Prior work experience included a division of BD investigating monoclonal antibodies as therapy, and Alza Corporation during the period when they pioneered combination products. She has been a visiting lecturer in food and drug law at the University of Santa Clara school of law, a visiting lecturer in food law at the Institute of Agribusiness, University of Santa Clara School of Business, a visiting lecturer in regulatory topics at the Haas School of Business, UC Berkeley, and the UC Santa Cruz Extension (UCSC), and an instructor for the Food and Drug Law Institute (FDLI) internship program at Catholic University, Washington DC.
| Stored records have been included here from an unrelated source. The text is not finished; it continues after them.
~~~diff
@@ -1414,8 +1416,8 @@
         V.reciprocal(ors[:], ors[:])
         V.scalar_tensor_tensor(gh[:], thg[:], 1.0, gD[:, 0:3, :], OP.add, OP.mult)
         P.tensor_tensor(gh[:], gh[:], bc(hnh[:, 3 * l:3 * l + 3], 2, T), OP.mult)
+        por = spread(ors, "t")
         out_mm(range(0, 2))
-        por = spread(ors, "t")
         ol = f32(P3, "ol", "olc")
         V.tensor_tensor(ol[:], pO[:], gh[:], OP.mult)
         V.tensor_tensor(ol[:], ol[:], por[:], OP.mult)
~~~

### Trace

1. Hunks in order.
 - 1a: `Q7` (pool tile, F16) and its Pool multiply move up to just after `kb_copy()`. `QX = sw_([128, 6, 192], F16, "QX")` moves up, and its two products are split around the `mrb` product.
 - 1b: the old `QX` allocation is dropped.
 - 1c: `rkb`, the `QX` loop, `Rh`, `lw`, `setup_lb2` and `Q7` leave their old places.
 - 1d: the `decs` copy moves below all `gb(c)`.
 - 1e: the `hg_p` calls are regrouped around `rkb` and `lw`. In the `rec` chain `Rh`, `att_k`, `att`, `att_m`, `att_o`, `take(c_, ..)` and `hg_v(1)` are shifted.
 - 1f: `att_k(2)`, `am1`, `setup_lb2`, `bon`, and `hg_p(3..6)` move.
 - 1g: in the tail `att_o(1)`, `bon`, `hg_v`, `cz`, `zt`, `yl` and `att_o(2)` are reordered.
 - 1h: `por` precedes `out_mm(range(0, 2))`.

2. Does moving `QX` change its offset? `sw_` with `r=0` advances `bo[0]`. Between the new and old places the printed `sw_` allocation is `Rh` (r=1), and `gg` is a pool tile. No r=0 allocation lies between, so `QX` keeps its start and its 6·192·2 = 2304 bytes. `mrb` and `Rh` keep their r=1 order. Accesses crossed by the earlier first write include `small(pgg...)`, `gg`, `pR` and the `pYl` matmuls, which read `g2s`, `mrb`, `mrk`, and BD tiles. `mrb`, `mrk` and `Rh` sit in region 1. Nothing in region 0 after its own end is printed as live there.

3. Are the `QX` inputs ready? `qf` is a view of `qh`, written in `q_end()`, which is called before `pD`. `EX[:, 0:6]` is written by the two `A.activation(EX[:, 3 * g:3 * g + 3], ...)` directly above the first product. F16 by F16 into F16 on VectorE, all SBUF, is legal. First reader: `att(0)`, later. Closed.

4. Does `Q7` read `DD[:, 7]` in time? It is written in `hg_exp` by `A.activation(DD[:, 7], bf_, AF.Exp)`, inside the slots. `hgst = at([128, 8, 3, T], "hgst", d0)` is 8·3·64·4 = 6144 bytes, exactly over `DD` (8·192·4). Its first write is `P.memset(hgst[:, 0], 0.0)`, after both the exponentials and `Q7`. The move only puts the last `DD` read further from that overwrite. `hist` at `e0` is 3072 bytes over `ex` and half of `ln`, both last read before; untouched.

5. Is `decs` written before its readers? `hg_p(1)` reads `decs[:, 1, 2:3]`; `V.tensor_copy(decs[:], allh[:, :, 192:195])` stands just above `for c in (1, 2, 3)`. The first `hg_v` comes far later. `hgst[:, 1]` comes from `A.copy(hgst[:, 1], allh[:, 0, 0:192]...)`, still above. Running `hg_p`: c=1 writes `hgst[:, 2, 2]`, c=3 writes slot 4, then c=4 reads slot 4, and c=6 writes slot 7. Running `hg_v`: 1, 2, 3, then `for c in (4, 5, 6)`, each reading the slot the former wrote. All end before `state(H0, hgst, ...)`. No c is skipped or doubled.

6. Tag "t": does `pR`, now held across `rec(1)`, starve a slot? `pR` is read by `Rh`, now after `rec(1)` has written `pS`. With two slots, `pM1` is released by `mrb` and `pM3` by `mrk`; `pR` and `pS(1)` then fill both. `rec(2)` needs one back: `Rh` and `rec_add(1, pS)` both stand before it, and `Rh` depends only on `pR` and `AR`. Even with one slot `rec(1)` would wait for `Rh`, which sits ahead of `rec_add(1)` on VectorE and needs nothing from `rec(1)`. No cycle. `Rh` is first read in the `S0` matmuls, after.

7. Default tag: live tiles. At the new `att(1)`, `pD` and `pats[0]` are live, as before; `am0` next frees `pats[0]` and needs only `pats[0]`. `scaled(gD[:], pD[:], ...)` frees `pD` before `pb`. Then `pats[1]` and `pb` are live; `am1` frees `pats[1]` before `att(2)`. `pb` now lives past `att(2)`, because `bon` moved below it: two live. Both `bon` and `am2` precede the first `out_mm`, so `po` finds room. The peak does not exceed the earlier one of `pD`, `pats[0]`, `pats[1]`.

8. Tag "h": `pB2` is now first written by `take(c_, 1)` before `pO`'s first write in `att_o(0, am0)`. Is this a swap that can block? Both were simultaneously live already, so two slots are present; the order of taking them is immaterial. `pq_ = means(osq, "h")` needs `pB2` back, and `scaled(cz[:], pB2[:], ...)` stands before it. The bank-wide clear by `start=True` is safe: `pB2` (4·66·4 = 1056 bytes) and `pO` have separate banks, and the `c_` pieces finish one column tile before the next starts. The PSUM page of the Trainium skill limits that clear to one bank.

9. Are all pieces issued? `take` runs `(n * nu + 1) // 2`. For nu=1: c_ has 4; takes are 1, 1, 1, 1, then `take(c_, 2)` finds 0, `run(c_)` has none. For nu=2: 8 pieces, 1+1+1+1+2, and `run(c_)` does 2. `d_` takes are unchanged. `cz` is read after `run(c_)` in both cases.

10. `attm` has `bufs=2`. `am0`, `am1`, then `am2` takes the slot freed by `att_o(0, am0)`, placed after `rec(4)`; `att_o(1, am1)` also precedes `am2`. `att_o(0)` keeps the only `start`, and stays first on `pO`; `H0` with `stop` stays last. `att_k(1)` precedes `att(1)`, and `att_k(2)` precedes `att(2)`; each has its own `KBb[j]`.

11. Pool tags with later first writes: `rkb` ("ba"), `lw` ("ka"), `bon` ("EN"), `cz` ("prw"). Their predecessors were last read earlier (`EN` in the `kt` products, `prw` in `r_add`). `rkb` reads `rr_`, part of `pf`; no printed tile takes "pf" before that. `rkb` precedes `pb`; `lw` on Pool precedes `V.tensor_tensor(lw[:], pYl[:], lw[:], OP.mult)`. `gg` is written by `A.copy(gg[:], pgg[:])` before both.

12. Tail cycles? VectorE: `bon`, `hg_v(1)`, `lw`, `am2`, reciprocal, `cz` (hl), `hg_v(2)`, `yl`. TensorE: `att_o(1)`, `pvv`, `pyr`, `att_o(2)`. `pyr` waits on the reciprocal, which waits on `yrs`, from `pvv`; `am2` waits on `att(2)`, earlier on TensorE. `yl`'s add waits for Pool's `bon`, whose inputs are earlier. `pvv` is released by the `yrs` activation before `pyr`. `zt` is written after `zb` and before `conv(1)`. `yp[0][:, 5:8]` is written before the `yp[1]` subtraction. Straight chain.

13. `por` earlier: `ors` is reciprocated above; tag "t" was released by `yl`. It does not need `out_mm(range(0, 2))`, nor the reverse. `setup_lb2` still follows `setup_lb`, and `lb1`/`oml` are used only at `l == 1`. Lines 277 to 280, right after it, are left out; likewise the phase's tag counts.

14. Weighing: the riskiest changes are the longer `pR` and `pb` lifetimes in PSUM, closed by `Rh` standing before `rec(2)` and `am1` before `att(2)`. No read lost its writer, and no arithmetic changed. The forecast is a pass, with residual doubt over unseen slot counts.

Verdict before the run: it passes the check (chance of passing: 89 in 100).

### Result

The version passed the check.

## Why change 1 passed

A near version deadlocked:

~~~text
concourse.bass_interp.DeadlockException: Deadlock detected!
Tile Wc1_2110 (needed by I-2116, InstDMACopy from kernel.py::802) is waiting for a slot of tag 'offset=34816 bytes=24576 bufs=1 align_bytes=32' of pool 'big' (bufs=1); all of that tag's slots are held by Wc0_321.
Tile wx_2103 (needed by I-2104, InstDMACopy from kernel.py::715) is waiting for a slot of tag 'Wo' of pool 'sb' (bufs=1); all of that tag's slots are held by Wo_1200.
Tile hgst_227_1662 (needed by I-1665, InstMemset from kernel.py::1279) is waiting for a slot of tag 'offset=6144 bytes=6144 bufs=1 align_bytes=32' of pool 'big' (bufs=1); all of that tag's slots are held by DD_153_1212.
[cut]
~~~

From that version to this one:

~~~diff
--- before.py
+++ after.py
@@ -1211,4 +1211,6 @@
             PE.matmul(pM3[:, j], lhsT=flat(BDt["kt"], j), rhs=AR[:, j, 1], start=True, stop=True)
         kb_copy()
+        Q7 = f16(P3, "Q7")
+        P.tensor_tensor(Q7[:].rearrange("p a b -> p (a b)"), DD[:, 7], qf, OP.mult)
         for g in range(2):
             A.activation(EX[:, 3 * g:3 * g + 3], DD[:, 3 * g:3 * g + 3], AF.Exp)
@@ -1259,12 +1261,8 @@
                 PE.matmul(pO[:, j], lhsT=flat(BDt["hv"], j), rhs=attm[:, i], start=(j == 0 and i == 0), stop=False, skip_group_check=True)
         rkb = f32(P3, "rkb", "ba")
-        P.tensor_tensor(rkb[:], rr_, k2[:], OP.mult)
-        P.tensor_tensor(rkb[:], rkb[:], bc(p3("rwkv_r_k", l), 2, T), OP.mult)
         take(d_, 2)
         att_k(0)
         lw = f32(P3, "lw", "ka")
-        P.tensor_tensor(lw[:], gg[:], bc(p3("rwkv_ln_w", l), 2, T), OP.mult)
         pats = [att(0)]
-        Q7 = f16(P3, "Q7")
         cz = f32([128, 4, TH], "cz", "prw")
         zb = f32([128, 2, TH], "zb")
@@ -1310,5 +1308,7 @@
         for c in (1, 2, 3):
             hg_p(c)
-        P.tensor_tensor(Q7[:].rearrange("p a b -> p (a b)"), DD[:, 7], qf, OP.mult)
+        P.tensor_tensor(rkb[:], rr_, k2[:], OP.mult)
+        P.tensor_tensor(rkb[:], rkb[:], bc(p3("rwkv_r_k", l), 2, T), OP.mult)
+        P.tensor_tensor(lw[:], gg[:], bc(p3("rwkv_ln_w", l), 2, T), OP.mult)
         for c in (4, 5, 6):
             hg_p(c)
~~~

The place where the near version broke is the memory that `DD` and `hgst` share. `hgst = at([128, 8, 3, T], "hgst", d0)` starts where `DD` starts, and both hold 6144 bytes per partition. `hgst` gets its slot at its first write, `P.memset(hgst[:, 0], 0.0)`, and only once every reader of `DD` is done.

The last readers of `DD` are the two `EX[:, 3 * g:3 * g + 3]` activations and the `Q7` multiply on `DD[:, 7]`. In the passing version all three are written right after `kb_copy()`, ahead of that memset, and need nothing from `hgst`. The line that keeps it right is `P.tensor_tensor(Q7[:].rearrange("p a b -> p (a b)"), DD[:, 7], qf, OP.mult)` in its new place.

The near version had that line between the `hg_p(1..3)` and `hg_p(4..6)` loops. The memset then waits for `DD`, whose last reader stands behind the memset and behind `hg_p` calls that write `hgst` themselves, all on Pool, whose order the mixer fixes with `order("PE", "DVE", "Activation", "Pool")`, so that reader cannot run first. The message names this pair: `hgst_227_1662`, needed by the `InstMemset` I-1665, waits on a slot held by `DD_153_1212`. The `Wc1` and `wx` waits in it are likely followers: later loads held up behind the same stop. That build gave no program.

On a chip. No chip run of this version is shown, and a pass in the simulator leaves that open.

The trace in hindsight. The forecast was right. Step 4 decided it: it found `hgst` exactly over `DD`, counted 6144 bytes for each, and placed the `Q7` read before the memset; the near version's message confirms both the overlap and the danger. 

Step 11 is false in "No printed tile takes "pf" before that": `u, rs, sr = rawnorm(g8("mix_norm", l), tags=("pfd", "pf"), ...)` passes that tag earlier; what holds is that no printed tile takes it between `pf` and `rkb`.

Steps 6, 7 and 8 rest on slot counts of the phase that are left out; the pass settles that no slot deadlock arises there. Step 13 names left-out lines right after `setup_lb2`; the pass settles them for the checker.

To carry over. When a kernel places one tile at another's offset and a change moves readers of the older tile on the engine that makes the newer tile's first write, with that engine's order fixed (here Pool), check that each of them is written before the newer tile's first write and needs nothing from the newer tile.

Currently, she is co-teaching a class in US Medical Device Regulation, winter quarters at UCSC. Ms. Longwell has coauthored a book chapter titled "Due Diligence Points to Consider" in the "Expert's Guide to Healthcare Product Due Diligence" published by FDLI.

Ms. Longwell holds a bachelor's degree in Chemistry from San Francisco College for Women (now USF), a Master's degree in Physical Science from Stanford University, and a JD and MBA from The University of Santa Clara School of Law and School of Business, respectively. She is a current member of the California Bar (#166040) and the US Patent bar (#50629).